Go through the material below and please tally the lines that hold the word "DONE"; the number alone is the answer.
___ Data to examine ___
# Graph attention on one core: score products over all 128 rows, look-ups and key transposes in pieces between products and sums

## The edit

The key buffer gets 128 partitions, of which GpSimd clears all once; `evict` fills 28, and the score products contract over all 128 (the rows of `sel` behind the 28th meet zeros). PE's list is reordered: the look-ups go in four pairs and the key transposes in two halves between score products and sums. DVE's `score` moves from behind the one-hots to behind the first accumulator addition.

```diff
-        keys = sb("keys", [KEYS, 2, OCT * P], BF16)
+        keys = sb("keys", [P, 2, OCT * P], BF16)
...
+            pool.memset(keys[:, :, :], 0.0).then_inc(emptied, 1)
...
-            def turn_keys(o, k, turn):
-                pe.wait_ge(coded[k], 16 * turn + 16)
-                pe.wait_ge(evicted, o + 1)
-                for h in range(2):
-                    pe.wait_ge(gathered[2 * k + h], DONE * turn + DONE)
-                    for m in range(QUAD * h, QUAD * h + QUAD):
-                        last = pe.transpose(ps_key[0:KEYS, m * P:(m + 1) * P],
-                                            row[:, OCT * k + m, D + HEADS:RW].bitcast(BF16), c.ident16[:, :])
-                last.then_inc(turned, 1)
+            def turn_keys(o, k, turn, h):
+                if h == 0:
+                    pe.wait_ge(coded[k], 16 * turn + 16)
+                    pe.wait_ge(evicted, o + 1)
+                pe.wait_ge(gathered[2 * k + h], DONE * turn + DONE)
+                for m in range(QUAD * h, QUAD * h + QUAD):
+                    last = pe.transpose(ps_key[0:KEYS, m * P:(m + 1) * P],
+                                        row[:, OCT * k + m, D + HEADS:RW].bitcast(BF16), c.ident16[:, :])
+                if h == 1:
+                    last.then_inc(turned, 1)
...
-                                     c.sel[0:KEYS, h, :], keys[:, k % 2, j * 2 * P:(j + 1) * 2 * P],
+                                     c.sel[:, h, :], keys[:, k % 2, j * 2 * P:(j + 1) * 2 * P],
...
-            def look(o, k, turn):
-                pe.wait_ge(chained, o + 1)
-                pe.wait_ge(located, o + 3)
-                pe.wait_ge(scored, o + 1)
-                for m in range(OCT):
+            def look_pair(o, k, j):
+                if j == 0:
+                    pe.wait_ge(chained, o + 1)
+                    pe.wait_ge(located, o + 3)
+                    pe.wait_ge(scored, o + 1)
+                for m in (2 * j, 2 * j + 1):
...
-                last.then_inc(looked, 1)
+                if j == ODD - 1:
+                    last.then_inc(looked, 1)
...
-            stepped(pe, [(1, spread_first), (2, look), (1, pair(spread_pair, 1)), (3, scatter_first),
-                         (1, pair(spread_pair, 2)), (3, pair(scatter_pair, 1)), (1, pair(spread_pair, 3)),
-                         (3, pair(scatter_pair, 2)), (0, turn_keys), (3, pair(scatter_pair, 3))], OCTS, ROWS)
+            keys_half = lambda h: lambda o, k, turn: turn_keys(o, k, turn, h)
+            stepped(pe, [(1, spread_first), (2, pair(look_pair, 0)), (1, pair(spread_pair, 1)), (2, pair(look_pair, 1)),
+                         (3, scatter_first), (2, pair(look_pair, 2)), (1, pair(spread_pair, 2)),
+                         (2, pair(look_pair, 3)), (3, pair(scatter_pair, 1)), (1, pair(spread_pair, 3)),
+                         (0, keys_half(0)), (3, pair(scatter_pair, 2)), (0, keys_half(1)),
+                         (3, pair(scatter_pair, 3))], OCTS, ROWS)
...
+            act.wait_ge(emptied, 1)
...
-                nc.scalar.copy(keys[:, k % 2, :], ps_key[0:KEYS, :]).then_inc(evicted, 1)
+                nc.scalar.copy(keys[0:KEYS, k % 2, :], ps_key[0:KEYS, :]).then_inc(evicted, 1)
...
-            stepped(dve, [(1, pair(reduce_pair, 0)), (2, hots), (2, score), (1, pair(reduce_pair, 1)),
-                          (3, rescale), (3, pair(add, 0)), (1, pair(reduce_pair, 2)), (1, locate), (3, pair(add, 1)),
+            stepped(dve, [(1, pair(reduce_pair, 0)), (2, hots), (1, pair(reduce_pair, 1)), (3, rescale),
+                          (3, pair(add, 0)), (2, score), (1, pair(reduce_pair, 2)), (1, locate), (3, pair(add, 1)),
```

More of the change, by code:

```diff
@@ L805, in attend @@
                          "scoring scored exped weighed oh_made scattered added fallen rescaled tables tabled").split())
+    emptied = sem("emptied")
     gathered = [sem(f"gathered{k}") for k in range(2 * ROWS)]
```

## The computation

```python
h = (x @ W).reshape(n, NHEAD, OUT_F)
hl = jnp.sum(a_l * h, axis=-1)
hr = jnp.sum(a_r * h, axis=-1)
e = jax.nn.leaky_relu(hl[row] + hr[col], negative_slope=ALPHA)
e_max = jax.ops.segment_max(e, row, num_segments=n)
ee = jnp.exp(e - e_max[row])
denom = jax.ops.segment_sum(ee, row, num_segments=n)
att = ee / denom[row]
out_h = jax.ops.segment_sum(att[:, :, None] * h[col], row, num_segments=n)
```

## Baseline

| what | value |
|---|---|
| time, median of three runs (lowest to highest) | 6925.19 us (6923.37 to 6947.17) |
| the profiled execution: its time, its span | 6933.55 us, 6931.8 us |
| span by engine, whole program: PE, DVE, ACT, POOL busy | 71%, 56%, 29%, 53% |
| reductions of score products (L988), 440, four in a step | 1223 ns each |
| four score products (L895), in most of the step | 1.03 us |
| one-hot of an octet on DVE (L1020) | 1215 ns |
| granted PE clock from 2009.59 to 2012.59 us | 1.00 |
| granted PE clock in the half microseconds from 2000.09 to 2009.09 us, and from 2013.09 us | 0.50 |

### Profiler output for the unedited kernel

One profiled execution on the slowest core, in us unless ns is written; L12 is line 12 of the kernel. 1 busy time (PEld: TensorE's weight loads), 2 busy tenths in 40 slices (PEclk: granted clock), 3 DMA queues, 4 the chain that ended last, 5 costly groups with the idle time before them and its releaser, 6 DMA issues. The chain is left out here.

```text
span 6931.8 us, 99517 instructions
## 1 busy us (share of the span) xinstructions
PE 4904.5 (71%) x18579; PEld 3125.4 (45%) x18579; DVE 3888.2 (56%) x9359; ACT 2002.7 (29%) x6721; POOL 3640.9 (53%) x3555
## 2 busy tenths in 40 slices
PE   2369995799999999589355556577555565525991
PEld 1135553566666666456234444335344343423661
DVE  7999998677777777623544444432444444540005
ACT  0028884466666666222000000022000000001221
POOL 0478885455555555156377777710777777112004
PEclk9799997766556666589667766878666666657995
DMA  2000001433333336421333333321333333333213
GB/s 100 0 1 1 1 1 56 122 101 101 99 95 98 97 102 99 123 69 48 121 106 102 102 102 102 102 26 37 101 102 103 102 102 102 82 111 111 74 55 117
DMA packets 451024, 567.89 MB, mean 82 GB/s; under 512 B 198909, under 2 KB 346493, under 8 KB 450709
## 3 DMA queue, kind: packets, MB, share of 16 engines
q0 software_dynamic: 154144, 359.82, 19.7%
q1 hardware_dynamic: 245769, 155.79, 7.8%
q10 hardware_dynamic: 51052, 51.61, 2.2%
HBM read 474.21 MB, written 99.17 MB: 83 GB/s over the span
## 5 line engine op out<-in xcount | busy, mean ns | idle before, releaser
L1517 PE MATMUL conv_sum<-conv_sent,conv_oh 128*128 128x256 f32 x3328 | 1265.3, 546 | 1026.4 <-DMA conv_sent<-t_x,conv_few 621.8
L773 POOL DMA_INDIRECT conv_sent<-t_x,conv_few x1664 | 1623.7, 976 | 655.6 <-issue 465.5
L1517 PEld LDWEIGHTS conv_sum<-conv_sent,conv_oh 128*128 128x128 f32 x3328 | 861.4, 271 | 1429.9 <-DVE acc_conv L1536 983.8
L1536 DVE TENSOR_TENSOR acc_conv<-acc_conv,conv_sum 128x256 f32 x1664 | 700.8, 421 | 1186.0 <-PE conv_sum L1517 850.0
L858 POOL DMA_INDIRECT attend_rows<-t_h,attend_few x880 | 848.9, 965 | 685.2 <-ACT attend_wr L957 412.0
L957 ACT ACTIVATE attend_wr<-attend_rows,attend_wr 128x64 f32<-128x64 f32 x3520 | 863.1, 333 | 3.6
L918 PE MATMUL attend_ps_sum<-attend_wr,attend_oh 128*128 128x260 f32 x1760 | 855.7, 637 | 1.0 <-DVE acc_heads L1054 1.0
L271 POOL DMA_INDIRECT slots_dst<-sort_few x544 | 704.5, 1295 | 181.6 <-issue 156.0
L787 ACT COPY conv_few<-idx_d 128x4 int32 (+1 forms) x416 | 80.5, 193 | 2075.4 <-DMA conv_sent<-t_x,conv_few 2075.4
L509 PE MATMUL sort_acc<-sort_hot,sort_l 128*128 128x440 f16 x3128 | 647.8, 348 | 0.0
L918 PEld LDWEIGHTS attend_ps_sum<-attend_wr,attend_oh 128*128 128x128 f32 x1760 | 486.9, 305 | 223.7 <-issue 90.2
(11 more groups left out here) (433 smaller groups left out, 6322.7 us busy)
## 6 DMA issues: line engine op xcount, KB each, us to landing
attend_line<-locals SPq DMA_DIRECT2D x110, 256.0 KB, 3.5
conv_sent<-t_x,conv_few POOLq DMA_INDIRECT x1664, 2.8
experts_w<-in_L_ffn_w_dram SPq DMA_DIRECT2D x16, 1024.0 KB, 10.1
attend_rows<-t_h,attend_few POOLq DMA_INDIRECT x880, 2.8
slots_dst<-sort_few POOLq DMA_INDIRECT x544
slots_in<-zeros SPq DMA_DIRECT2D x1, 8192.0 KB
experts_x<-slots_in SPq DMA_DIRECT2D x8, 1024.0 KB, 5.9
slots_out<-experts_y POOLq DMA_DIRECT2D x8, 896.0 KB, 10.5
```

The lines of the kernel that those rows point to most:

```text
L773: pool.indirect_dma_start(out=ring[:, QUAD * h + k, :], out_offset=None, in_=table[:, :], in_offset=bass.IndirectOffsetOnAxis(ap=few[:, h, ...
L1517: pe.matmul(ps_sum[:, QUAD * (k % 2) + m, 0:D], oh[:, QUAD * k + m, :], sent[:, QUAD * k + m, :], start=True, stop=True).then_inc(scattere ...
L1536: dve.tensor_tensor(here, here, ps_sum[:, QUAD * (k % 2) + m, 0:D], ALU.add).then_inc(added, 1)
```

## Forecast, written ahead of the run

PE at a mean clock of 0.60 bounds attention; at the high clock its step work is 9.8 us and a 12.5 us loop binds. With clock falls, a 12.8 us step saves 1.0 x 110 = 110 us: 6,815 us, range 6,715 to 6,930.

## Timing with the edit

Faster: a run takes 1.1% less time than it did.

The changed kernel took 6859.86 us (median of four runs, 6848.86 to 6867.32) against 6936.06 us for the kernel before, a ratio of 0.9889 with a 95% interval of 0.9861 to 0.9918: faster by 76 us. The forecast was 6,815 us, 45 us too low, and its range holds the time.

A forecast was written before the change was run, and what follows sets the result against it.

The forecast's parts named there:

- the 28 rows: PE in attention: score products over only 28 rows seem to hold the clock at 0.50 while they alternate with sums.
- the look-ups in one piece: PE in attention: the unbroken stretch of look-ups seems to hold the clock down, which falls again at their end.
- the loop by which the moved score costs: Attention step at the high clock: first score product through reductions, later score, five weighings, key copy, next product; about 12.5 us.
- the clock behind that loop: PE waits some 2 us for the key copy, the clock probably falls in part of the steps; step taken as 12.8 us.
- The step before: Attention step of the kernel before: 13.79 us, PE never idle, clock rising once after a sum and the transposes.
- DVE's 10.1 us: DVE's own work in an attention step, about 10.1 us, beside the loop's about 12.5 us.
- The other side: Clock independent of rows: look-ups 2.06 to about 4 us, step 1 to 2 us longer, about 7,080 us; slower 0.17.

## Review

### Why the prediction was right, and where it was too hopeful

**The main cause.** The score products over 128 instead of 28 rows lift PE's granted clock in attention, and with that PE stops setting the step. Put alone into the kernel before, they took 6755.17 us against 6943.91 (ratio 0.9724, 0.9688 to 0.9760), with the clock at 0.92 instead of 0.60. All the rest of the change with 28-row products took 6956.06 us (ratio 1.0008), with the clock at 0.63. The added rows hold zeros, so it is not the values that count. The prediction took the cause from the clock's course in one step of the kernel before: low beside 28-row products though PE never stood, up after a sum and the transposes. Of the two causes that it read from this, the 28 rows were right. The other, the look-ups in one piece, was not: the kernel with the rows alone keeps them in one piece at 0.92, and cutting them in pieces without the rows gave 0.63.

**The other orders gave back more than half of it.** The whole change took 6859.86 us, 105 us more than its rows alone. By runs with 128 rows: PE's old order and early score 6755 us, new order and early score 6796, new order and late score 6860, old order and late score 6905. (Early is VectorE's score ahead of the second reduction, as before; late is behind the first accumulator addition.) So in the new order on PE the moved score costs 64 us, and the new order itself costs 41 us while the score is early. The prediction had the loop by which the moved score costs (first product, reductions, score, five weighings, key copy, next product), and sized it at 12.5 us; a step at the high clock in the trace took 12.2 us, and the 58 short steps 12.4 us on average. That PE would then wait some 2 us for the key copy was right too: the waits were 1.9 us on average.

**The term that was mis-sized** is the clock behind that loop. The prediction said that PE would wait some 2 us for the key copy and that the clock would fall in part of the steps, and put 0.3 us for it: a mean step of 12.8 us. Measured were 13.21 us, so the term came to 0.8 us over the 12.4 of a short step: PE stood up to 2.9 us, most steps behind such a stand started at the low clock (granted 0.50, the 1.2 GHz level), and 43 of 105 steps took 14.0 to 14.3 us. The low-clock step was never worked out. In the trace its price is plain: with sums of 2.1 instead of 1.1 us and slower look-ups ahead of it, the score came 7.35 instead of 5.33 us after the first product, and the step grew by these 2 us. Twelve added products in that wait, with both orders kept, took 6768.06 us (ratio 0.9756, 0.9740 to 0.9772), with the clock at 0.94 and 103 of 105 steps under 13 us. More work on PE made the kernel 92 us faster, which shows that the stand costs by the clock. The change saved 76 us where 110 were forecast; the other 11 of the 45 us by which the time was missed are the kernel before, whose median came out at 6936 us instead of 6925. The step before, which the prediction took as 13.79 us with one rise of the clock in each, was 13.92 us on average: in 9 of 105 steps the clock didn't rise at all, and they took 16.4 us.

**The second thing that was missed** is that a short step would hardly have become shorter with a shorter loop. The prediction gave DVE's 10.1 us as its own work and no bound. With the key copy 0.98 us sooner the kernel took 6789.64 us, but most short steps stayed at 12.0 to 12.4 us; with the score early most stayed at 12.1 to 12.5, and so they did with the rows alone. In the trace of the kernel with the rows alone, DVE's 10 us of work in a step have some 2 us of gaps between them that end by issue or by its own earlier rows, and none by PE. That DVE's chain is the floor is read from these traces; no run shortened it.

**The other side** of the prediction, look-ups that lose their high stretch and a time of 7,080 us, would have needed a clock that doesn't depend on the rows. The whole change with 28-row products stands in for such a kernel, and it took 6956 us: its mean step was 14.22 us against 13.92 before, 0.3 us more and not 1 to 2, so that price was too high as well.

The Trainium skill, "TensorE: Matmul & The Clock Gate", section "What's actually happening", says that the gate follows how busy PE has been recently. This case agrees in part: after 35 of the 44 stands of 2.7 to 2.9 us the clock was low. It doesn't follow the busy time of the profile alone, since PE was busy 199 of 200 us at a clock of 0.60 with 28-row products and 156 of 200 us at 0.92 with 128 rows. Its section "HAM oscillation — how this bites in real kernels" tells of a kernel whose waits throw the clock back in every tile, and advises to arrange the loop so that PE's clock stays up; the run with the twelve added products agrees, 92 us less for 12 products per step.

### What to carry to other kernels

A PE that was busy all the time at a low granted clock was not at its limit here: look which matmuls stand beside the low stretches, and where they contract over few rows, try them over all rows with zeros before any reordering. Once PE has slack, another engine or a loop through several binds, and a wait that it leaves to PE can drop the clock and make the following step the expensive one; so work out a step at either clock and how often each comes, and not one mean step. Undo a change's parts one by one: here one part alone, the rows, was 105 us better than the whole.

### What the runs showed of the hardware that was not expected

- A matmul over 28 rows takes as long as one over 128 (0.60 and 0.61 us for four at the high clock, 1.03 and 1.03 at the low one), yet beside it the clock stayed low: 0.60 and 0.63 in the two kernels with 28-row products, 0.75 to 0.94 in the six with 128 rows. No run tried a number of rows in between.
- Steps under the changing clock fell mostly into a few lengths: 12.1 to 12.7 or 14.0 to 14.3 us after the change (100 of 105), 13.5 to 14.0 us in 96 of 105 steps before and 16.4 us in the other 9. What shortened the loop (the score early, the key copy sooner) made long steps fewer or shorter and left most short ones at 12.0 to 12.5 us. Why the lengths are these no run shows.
___
▶ [Response area]: 2